With all the pageantry and long queues at Westminster, we still don’t know the real cause of Queen Elizabeth II’s death. It’s easy to say that she was 96 and old age finally got her. We may never be told the answer.
But the day before her illness, the Queen saw both her outgoing Prime Minister, Boris Johnson, and her incoming Prime Minister, Liz Truss. Many photographs were taken and the queen, although elderly, looked quite well. Royal photographer Jane Barlow told news from heaven, that she “got a lot of smiles from her”.
Now I have been told by royal sources (and who doesn’t have a royal source at this point?) that at 9am the next morning the Queen suffered what was officially called ‘a thrombosis’ or a stroke. “She fell unconscious and never woke up,” the source said. Some think that having had the stroke, she may have hit her head.

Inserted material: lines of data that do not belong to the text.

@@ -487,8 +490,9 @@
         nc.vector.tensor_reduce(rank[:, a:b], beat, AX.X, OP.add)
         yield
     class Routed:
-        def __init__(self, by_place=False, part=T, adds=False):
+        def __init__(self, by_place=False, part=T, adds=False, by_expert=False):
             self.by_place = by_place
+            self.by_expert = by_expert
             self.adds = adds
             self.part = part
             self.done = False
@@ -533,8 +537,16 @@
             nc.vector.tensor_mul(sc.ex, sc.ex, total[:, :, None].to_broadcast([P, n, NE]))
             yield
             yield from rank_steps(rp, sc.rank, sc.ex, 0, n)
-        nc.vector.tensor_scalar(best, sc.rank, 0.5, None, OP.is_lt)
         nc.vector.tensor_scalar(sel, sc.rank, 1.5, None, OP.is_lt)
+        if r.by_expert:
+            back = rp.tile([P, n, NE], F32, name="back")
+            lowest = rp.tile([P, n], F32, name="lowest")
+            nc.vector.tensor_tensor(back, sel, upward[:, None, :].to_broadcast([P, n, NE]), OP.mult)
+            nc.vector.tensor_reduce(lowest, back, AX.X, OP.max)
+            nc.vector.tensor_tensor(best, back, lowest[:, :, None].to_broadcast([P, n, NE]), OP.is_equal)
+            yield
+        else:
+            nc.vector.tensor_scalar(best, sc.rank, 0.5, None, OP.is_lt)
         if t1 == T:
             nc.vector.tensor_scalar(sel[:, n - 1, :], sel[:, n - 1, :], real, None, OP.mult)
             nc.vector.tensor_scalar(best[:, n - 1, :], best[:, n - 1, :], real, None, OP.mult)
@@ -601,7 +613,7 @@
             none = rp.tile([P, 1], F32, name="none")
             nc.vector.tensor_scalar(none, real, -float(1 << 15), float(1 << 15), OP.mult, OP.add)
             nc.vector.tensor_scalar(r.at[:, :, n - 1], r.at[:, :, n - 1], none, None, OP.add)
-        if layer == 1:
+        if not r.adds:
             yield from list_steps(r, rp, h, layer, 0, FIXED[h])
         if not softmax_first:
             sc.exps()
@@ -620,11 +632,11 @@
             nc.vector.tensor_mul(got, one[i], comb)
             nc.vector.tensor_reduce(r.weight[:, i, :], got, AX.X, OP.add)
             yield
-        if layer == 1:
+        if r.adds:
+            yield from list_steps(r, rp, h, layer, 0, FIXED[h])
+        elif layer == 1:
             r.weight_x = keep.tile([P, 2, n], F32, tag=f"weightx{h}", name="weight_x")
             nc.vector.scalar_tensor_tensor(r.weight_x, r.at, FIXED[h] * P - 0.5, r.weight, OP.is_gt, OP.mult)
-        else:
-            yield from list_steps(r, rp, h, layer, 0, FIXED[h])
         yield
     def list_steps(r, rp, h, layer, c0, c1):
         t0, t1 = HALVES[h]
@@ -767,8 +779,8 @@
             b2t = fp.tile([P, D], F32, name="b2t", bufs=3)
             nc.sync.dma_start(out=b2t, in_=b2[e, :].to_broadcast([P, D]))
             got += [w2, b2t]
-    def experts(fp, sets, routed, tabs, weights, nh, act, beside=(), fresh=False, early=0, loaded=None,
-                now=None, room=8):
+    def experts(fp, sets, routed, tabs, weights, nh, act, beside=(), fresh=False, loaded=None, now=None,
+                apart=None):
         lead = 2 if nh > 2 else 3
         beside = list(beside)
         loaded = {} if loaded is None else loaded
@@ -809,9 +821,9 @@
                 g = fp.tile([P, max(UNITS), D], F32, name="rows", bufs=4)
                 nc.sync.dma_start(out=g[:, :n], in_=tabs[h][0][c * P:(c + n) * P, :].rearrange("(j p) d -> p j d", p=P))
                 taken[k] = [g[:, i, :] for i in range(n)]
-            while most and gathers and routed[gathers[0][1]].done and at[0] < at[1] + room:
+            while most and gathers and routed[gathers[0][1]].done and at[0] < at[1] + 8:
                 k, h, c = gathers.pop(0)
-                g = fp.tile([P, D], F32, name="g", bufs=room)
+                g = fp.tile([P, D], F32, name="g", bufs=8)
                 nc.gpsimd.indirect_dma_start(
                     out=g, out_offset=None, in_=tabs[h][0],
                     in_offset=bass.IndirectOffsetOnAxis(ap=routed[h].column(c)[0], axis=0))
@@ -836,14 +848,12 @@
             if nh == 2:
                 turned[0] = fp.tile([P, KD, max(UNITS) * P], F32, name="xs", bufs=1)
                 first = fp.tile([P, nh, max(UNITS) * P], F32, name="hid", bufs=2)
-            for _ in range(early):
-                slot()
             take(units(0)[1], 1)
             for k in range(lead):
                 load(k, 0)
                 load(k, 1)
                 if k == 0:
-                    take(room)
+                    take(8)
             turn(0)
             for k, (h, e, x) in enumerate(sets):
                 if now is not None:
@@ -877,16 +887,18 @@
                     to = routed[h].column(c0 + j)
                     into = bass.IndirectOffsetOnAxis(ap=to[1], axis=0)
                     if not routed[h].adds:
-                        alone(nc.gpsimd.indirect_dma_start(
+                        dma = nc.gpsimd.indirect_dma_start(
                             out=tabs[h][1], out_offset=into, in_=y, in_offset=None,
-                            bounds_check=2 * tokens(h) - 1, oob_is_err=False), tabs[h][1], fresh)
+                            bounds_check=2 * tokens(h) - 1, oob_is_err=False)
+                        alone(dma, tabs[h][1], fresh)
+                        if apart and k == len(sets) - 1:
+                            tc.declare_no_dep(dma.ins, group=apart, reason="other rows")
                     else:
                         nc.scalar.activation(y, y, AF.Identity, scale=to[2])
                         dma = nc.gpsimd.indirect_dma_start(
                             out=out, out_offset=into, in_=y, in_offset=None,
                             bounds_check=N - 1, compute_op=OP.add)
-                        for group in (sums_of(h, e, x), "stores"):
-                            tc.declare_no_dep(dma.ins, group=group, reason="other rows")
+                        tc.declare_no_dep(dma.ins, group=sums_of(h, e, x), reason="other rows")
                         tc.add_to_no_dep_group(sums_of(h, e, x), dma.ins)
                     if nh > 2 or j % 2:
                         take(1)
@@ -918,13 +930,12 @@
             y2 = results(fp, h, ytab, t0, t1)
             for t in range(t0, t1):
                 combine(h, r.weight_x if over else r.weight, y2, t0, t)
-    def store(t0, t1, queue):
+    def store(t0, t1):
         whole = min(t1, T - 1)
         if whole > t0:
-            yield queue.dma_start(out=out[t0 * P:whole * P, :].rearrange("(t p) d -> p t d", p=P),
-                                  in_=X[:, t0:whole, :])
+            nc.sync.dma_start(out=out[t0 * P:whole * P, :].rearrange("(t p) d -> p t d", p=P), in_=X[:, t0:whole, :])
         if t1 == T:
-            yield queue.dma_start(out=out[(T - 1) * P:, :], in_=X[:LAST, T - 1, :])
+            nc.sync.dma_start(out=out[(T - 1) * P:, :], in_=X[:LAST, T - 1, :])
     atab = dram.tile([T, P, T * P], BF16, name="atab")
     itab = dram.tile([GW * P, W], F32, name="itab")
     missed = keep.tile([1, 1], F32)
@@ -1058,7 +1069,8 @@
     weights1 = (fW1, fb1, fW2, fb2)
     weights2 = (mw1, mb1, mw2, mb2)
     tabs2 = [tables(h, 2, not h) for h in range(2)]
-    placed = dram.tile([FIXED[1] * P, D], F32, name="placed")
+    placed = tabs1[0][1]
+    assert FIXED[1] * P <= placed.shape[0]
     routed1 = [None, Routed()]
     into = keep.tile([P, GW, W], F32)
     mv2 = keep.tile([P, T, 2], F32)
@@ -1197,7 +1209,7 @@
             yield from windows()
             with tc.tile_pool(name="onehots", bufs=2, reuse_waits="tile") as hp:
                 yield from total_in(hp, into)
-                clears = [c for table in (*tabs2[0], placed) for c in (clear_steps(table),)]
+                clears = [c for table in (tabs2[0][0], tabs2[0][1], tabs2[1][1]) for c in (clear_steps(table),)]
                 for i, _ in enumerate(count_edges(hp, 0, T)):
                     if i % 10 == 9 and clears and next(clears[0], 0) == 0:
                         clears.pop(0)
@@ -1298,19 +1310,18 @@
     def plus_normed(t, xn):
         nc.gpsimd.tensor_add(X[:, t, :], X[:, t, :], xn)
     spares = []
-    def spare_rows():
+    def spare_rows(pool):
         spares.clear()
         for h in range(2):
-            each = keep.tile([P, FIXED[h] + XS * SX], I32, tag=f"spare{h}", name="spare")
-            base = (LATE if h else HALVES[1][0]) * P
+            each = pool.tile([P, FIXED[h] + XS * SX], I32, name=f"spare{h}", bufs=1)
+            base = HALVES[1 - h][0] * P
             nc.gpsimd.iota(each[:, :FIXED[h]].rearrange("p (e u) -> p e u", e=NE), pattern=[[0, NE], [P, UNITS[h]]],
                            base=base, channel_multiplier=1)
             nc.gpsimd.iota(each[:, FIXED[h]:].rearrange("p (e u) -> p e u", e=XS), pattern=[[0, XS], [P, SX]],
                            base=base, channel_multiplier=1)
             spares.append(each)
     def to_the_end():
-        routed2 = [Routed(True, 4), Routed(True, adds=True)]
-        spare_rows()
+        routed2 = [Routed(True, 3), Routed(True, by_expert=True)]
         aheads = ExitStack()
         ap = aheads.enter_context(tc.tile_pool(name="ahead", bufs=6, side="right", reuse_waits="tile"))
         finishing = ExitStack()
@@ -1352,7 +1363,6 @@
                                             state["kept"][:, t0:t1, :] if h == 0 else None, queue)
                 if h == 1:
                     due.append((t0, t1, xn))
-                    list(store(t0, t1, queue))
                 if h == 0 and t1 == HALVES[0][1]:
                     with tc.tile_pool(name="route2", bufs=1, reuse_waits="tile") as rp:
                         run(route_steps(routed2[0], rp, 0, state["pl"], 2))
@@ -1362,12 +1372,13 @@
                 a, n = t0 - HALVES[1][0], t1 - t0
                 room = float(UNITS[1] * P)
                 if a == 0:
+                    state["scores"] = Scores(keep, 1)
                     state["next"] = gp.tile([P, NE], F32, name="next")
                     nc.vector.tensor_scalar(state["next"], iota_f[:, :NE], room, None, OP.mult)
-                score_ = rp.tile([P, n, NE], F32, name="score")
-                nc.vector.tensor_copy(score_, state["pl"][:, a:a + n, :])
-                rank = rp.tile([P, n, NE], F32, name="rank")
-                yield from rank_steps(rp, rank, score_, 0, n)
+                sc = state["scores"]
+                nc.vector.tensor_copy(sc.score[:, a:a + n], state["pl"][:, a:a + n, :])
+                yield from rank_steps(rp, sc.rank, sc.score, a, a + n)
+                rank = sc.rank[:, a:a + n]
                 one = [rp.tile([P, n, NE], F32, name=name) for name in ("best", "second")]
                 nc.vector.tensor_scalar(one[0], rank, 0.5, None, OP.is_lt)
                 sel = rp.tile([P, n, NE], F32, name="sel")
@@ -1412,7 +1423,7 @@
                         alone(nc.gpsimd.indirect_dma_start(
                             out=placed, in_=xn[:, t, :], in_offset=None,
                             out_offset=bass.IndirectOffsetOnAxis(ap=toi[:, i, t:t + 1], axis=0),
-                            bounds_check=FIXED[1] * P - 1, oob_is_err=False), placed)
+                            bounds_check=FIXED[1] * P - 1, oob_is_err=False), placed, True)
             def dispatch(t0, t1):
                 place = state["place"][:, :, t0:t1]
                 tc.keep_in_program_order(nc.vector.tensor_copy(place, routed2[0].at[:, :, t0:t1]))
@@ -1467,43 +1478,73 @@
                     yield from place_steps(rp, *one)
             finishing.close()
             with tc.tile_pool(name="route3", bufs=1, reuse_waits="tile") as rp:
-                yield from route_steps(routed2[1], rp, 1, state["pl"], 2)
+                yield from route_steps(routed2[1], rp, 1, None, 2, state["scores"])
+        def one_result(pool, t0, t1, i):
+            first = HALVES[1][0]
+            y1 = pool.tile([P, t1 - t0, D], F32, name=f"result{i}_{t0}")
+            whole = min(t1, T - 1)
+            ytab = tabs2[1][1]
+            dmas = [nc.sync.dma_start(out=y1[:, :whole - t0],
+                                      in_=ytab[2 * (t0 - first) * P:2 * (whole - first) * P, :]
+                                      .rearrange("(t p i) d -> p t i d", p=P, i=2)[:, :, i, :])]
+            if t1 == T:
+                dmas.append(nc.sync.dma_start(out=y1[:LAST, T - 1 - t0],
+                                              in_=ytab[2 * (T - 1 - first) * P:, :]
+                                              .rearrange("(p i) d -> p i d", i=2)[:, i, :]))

A stroke would make sense. First, in November 2021, Elizabeth was hospitalized with a mini-stroke. Second, and more coincidentally, his father, King George VI, despite suffering from lung cancer, also succumbed to thrombosis. The difference, of course, was that he was only 56. Her daughter lived to be 96 and honored her legacy beyond what could have been her wildest imagination.
According to the source, Princess Anne was already at Balmoral Castle and ran alongside her mother. Charles, then a prince, was summoned and arrived immediately. As we have assumed from other reports, the Queen died at 3pm and the announcement was made at 6pm.
If the Queen who some said had cancer, died the same way her father did, so what happened next is all the more poignant. At a church service later at St Genny’s Church, near Crackington Haven, Cornwall, clerk’s staff were shocked when a leaflet from King George’s funeral fell from a King James Bible.
“No one could quite remember when the Bible was last used…but then the flyer fell out the front,” service chief Nick Danks told the BBC.
“It was just one of those wonderful times that had to be.”